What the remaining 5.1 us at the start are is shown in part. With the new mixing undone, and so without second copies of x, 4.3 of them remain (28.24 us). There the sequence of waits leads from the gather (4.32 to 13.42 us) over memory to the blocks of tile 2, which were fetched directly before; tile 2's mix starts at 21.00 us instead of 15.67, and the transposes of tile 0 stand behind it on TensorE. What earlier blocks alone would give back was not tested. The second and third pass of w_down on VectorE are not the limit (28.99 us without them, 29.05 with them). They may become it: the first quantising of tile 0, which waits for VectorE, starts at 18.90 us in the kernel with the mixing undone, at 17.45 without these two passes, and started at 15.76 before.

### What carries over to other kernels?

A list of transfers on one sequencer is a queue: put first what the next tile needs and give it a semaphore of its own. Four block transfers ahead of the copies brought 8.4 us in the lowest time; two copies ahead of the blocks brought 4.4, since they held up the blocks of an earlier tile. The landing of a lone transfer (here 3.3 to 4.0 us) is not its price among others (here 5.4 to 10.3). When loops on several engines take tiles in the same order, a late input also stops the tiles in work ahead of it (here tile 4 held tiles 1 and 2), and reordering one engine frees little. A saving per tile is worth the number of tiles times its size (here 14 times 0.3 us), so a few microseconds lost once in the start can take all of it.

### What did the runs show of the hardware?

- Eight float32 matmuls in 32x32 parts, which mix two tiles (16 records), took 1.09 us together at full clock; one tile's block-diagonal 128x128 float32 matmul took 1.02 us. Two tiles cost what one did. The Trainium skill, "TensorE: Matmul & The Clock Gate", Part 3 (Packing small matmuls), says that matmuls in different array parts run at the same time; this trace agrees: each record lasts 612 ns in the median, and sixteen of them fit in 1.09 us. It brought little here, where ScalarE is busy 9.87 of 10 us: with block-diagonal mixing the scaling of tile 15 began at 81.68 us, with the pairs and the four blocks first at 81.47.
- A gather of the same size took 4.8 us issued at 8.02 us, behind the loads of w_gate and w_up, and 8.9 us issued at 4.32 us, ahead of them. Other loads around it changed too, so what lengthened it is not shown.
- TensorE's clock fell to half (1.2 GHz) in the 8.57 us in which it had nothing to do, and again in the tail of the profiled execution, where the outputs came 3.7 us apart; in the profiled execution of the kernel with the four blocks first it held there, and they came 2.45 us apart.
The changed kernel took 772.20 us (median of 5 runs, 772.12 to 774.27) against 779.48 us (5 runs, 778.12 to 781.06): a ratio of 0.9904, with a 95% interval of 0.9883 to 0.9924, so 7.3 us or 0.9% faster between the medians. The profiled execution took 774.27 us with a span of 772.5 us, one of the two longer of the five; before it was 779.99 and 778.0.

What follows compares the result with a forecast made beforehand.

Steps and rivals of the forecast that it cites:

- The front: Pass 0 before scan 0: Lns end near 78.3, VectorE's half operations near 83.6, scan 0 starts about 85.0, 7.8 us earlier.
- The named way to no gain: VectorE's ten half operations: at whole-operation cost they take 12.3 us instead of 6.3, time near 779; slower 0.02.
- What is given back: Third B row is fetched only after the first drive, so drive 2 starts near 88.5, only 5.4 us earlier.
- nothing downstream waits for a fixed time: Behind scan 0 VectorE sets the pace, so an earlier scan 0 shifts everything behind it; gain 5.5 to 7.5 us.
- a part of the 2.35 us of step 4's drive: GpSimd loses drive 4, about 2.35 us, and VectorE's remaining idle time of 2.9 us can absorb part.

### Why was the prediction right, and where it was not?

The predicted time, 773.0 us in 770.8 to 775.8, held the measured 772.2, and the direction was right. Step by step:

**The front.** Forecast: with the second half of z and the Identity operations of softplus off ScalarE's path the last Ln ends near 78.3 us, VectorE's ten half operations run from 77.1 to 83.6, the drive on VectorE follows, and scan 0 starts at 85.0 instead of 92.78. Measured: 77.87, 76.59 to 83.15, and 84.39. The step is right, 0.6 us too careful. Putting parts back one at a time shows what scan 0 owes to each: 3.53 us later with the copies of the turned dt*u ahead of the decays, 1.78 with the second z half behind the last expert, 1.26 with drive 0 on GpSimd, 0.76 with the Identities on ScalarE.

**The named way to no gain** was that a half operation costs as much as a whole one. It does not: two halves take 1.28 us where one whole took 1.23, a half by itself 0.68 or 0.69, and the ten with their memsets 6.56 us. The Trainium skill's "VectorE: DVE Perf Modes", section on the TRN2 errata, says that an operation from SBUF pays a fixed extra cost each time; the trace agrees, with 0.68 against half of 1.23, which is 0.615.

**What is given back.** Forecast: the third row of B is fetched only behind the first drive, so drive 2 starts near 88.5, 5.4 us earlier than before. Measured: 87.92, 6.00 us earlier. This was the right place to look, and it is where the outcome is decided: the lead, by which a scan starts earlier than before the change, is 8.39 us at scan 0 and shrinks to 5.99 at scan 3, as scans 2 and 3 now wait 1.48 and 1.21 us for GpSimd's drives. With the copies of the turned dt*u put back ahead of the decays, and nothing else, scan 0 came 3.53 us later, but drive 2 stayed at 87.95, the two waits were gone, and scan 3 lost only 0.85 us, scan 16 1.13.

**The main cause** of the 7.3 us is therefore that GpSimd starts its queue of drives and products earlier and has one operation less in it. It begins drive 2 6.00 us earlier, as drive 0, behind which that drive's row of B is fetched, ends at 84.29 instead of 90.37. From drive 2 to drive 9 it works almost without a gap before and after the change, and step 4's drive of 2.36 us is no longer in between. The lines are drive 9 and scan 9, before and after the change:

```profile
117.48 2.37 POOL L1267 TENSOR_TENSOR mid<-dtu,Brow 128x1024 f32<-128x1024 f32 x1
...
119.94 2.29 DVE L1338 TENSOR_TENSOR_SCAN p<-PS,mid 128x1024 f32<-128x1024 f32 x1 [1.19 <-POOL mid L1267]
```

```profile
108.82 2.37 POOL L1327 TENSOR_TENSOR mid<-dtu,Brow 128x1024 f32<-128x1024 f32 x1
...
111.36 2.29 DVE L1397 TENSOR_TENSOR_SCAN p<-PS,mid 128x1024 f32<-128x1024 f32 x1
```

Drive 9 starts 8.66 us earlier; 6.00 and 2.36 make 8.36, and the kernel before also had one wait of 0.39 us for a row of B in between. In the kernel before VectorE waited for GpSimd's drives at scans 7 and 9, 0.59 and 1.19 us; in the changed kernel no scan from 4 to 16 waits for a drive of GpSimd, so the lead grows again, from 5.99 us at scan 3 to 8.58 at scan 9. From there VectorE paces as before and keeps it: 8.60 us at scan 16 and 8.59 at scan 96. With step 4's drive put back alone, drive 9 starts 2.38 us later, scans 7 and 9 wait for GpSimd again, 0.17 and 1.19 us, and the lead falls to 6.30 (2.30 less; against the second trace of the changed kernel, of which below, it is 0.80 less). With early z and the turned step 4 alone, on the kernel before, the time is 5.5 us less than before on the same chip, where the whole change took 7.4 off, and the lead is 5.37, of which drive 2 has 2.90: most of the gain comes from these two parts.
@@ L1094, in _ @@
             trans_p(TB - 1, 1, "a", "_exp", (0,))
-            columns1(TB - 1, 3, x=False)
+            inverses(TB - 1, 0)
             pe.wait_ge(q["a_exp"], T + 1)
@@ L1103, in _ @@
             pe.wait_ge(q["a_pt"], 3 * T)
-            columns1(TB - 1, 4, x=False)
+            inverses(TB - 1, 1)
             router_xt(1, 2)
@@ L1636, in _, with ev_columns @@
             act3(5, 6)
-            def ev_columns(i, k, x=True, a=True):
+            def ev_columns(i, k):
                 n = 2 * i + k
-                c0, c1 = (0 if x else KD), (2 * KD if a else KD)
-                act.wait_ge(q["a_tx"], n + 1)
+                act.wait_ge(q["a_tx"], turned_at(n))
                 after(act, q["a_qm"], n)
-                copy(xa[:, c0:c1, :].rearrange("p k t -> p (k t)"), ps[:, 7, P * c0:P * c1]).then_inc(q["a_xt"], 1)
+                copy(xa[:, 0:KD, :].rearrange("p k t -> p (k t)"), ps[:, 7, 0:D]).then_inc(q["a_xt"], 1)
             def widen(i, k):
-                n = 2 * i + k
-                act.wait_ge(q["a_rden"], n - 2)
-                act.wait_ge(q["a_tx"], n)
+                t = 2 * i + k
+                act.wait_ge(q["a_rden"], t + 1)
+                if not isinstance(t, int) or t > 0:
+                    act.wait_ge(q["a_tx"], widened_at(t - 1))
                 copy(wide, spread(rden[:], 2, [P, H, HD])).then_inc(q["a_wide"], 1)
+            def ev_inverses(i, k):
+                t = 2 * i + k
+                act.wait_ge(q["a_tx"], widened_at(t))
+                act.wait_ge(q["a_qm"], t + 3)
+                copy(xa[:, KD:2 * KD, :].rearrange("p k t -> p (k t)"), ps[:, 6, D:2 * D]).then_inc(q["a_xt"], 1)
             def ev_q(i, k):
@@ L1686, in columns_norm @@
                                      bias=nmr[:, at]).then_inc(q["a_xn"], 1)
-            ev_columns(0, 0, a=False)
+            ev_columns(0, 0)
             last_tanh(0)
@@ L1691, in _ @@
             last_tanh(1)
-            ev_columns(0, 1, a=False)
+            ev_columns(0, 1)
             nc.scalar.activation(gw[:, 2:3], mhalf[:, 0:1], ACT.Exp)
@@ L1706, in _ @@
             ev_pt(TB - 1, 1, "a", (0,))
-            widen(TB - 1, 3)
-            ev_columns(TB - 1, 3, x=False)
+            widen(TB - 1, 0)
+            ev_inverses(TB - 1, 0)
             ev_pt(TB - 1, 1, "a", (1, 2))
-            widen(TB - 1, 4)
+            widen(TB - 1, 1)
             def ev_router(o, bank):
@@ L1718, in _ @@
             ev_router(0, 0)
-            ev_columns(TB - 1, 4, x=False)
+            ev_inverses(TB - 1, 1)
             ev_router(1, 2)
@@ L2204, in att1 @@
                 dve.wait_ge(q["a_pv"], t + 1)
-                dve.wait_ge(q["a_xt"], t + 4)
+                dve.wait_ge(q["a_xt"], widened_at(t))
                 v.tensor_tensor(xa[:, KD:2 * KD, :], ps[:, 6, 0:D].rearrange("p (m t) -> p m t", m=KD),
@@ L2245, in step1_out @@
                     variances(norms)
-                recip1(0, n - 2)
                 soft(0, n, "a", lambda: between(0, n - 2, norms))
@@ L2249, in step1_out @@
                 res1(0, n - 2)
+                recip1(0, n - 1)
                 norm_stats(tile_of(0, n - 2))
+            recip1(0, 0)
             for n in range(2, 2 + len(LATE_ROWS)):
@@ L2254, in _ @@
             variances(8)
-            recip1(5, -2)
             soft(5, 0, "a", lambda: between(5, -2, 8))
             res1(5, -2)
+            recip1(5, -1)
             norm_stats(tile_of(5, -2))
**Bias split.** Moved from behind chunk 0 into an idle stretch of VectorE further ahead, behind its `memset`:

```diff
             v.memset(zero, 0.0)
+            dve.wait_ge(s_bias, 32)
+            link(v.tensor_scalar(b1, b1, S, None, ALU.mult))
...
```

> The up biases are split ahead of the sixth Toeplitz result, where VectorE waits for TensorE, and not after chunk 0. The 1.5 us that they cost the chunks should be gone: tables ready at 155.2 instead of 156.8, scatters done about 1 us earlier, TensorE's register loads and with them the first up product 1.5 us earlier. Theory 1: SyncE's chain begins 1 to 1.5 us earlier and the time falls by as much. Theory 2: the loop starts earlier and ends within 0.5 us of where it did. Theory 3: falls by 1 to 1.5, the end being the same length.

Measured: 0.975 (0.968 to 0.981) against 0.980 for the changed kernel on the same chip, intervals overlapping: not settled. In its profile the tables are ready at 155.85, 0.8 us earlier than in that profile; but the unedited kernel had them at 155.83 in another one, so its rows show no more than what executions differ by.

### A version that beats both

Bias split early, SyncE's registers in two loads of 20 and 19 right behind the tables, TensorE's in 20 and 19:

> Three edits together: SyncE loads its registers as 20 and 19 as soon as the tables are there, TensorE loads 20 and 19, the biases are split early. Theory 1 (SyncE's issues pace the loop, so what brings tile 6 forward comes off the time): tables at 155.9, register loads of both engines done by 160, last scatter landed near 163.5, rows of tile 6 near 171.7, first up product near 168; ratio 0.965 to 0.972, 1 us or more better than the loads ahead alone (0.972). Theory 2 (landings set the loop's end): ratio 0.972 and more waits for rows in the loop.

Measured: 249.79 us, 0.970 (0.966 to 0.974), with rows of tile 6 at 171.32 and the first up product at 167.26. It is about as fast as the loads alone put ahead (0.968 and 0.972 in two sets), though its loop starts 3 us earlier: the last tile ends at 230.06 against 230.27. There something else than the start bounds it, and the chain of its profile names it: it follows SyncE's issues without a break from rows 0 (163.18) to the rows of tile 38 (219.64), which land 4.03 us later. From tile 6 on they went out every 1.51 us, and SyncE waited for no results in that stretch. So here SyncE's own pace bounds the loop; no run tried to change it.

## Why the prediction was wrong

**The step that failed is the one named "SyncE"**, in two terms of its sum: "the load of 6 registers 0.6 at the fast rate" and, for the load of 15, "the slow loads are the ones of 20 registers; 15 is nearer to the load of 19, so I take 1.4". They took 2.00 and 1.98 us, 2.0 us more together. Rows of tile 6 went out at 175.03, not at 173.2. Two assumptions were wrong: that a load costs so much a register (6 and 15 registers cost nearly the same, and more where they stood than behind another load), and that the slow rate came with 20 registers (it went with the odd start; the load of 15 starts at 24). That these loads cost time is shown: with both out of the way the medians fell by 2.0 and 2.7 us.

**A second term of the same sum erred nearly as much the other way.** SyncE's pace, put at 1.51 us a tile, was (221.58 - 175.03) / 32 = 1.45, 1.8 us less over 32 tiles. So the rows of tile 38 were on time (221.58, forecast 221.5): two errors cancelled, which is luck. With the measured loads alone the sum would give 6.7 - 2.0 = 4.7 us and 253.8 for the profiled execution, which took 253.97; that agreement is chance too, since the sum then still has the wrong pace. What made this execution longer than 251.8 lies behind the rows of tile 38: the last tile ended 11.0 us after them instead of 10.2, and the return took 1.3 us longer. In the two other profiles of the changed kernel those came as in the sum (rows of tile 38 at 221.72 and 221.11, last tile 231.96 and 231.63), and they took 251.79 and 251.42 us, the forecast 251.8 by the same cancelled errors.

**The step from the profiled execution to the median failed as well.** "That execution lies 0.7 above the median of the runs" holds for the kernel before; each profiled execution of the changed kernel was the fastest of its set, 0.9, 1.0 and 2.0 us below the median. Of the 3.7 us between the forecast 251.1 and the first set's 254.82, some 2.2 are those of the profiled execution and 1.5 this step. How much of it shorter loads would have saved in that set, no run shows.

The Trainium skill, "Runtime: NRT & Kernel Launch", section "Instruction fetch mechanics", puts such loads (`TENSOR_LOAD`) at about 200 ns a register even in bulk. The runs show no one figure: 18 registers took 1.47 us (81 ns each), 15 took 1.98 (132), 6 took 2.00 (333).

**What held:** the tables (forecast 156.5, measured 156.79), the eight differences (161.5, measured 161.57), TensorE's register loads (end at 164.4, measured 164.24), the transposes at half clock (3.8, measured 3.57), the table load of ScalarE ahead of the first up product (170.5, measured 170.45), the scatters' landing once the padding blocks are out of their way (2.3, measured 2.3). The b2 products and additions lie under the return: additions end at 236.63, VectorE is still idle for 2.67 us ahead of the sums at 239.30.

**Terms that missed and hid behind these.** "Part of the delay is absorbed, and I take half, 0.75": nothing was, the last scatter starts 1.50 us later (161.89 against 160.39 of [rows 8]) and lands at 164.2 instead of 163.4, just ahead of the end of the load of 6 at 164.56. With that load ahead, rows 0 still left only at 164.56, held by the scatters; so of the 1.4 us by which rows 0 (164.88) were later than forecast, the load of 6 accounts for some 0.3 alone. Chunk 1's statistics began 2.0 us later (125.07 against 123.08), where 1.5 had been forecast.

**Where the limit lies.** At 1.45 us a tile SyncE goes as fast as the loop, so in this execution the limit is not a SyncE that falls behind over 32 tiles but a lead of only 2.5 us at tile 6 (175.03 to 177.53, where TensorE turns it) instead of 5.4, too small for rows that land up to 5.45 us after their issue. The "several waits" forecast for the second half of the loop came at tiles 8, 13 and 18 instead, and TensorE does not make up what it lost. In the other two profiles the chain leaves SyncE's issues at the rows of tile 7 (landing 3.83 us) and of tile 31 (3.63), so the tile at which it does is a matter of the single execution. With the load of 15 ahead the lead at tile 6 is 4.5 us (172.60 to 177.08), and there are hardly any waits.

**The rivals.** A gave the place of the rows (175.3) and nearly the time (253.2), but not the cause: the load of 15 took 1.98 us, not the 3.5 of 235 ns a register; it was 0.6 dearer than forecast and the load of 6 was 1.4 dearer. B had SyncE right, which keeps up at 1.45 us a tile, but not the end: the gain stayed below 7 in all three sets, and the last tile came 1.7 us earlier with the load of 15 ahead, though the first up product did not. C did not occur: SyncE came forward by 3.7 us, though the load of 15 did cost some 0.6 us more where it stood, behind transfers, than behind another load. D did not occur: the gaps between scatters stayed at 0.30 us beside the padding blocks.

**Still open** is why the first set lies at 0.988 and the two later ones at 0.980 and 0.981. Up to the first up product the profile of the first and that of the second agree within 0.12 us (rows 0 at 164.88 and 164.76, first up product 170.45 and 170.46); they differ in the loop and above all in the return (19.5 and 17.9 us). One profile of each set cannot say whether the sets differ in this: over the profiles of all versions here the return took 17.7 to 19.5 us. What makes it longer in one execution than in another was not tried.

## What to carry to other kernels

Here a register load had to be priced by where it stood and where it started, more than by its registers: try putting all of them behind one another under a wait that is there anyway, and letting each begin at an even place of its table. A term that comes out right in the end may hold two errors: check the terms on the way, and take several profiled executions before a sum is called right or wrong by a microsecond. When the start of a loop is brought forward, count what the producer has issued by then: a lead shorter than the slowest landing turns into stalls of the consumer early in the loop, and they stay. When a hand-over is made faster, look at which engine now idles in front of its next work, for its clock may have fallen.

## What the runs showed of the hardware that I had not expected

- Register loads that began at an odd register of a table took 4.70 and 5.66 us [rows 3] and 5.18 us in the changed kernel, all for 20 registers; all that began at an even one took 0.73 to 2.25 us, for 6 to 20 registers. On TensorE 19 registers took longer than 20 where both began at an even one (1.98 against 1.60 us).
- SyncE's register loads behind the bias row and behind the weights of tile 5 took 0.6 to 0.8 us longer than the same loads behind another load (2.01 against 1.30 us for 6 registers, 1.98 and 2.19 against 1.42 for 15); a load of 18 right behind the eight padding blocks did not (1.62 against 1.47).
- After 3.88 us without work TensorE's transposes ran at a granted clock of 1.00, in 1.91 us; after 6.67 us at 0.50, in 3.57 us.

***

■ Activity: Output the lines above between the one holding "- a part of" and the one holding "which is 0.615.", inclusive, with nothing before or after them.

■ Expected answer:
- a part of the 2.35 us of step 4's drive: GpSimd loses drive 4, about 2.35 us, and VectorE's remaining idle time of 2.9 us can absorb part.

### Why was the prediction right, and where it was not?

The predicted time, 773.0 us in 770.8 to 775.8, held the measured 772.2, and the direction was right. Step by step:

**The front.** Forecast: with the second half of z and the Identity operations of softplus off ScalarE's path the last Ln ends near 78.3 us, VectorE's ten half operations run from 77.1 to 83.6, the drive on VectorE follows, and scan 0 starts at 85.0 instead of 92.78. Measured: 77.87, 76.59 to 83.15, and 84.39. The step is right, 0.6 us too careful. Putting parts back one at a time shows what scan 0 owes to each: 3.53 us later with the copies of the turned dt*u ahead of the decays, 1.78 with the second z half behind the last expert, 1.26 with drive 0 on GpSimd, 0.76 with the Identities on ScalarE.

**The named way to no gain** was that a half operation costs as much as a whole one. It does not: two halves take 1.28 us where one whole took 1.23, a half by itself 0.68 or 0.69, and the ten with their memsets 6.56 us. The Trainium skill's "VectorE: DVE Perf Modes", section on the TRN2 errata, says that an operation from SBUF pays a fixed extra cost each time; the trace agrees, with 0.68 against half of 1.23, which is 0.615.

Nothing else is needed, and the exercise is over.